Fujitsu Unveils Circuit Design that Optimizes Deep Learning Applications

April 24, 2017

By: Michael Feldman

Fujitsu Laboratories has developed a circuit technology that is said to improve the energy efficiency of deep learning workloads. According to the company, it plans to commercialize the technology in 2018 as part of its Human Centric AI Zinrai initiative.

The approach is based on the observation that the size of the data used for deep learning computation can often be significantly reduced depending on the nature of the input data used to train the neural networks. That saves compute time, the amount of memory needed to hold the learning results, and the additional cost of transmitting larger data items, all of which save energy. The technological approach and business rationale is summed up as follows:

“In a simulation of deep learning hardware incorporating this technology, Fujitsu Laboratories confirmed that it significantly improved energy efficiency, by about four times that of a 32-bit compute unit, in an example of deep learning using LeNet. With this technology, it has now become possible to expand the range of applicability for advanced AI using deep learning processing to a variety of locations, including servers in the cloud and edge servers.”

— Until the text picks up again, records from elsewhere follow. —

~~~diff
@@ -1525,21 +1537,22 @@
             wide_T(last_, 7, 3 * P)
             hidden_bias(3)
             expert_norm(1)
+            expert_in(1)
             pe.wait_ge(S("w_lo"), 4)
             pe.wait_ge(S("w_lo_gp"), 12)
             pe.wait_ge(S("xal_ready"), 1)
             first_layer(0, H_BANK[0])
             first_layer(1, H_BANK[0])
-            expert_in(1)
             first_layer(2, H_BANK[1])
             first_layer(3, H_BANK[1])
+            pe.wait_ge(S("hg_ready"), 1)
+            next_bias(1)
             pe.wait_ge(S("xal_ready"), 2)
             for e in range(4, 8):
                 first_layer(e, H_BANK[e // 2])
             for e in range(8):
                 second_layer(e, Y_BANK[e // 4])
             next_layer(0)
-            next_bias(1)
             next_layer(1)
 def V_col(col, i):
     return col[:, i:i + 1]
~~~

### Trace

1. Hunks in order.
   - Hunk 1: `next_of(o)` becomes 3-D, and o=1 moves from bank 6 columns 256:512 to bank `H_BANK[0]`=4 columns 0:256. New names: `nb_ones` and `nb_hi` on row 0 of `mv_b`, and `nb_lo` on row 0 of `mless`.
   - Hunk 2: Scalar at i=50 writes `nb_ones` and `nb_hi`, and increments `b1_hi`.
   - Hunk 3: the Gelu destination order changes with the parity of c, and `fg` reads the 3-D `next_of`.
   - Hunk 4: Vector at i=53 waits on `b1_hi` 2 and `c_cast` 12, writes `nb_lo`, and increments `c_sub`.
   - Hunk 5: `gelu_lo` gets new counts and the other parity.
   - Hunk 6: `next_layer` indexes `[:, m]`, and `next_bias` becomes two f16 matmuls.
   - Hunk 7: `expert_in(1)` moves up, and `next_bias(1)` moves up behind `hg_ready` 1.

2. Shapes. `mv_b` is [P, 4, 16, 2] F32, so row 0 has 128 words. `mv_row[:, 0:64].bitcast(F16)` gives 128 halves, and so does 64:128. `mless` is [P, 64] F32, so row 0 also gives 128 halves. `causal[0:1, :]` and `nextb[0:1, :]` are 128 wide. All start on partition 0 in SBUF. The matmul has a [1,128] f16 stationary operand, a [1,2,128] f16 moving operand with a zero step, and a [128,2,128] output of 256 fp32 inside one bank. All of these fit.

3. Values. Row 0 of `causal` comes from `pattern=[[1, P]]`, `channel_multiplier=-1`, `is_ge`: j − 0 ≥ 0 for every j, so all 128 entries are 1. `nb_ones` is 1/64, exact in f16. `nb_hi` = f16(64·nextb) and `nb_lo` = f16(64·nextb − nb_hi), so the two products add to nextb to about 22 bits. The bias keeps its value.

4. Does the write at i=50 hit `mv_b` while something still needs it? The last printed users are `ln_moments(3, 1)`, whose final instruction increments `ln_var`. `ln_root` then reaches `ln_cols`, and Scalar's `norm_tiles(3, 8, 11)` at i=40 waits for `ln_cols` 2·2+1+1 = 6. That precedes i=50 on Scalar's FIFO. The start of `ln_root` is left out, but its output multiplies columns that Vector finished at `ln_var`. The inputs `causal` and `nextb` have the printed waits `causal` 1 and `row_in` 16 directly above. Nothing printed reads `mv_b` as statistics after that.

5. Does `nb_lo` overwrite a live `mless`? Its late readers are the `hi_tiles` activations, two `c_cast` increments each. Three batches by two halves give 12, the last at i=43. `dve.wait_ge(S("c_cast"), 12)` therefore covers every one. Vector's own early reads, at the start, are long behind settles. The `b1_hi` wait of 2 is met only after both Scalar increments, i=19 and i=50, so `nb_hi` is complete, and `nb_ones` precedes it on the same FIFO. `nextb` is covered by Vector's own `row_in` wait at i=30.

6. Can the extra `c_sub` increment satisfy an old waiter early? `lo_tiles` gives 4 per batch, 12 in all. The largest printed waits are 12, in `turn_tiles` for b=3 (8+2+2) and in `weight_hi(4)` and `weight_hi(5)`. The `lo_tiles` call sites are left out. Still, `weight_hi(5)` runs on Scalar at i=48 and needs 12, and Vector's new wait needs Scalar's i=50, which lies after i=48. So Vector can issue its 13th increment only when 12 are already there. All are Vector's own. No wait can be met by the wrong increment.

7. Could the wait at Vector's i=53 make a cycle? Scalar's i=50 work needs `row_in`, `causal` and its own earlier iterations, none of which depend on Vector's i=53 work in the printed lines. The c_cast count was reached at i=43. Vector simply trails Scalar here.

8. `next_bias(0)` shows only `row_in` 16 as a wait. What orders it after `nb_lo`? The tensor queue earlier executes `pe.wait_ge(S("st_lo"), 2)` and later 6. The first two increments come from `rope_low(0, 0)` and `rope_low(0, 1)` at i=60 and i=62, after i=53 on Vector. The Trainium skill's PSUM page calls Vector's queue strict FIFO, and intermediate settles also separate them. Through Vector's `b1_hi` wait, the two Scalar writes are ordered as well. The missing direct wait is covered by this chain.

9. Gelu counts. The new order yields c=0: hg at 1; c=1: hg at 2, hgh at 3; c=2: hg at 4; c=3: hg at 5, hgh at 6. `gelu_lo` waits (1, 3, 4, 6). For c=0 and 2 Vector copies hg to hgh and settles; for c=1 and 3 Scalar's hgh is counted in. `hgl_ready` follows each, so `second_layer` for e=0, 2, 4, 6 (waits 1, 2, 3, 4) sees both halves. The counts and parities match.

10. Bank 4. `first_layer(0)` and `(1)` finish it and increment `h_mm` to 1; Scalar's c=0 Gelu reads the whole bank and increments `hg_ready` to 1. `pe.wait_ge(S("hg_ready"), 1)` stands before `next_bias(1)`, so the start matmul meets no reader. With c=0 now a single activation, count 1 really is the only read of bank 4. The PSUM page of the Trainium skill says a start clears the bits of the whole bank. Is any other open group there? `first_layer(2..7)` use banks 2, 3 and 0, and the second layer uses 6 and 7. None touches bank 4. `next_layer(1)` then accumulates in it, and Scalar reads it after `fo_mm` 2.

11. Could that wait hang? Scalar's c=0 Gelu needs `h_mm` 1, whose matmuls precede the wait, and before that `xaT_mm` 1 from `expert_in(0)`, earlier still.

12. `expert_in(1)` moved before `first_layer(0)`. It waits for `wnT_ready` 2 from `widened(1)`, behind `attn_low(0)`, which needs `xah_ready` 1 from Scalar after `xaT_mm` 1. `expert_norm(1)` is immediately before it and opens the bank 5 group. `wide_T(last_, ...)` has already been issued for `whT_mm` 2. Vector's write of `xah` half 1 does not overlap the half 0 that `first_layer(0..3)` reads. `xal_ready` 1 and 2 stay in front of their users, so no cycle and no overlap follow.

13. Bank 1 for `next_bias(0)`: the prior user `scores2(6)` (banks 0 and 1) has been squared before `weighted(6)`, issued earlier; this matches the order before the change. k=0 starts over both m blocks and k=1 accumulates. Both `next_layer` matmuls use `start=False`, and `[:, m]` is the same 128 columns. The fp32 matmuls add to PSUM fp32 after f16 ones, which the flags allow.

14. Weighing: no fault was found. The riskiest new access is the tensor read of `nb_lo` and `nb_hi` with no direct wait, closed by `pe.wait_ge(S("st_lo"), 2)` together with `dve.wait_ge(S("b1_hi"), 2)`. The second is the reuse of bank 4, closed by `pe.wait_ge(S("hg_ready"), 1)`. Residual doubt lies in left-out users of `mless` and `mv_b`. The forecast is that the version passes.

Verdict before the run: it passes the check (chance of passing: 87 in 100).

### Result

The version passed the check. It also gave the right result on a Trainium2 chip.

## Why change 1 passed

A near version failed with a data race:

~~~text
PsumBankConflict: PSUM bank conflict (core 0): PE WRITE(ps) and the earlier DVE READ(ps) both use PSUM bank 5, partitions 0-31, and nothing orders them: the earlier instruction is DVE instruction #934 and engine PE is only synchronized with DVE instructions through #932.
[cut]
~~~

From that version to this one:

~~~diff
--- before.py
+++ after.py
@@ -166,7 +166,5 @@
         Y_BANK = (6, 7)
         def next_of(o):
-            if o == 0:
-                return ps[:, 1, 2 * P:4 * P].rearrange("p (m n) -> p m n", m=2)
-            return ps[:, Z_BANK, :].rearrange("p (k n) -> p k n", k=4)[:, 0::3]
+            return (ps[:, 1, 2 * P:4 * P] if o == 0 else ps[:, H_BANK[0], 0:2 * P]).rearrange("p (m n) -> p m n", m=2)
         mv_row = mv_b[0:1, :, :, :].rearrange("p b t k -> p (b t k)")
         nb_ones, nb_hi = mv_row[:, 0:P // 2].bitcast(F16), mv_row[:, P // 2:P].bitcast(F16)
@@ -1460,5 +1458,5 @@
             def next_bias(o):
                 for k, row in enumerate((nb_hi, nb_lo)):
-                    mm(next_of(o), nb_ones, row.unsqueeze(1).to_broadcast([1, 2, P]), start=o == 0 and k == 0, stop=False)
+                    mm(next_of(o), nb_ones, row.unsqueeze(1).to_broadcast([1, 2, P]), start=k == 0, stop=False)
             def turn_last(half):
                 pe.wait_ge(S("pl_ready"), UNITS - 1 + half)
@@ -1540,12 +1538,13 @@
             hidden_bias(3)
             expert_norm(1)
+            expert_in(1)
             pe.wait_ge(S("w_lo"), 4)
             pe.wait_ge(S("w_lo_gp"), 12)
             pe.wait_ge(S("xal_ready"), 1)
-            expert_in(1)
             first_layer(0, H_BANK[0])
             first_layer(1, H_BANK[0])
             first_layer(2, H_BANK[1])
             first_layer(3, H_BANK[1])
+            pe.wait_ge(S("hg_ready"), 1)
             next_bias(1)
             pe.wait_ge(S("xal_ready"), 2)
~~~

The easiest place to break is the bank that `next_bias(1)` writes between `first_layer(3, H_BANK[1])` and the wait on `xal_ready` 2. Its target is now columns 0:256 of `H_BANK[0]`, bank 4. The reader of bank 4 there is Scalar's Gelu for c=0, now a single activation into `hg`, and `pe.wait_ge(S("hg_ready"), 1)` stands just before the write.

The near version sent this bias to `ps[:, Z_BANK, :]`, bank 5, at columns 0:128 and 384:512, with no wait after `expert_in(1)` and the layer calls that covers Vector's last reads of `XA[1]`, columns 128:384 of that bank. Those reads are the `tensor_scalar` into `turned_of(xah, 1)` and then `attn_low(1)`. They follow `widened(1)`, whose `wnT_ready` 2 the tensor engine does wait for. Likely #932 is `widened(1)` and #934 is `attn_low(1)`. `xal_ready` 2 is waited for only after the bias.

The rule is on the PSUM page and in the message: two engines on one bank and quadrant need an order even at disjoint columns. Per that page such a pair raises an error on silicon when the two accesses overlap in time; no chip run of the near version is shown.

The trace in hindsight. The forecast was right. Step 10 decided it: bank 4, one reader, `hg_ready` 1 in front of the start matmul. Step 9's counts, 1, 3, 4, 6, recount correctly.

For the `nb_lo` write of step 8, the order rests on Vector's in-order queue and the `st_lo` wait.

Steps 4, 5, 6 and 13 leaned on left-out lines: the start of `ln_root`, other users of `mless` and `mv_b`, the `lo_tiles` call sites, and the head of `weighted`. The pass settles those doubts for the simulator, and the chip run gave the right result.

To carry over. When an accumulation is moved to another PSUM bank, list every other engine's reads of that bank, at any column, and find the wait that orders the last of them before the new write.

The reference to the 32-bit compute unit is in reference to the standard width of floating point data used for deep learning training. By reducing the data used in these computations to 16 bits, or even 8 bits, the number of calculations per watt can be increased dramatically. In addition, Fujitsu Laboratories’ has implemented the technology with integer, rather than floating point operations, further optimizing the computations. For example, Fujitsu Laboratories estimates that power consumption of the processor and memory subsystem can be reduced by 50 percent by paring down the data from 32 to 16 bits, and 75 percent when taking it down to 8 bits.

The tricky part is that not all neural networks are amenable to this sort of reduced precision, so trying to force 16-bit computation on a deep learning model that requires 32 bits will result in reduced accuracy. The key to this technology is being able to determine the sweet spot for the data size in real time during training.

To do this the circuitry hardware has a block devoted to analyzing the data being calculated, a database that stores the distribution of the analyzed data, and a block that preserves the calculation settings. During neural network training, the distribution of the analyzed data is used to compute the minimal bit width that can provide a reasonably accurate model.

For example, using LeNet, a convolution neural network used to recognize visual patterns, along with the MNIST dataset, the circuit technology was able to achieve a recognition accuracy of 98.31 percent using 8-bit data and 98.89 percent using 16-bit data. For comparison, the recognition accuracy is 98.90 percent when using 32-bit data, which for all practical purposes is identical to the 16-bit solution.

Additional details of the technology are being provided this week at xSIG 2017, the first cross-disciplinary Workshop on Computing Systems, Infrastructures, and Programming. The workshop is being held at the Toranomon Hills Forum in Minato-ku, Tokyo, from April 24-26.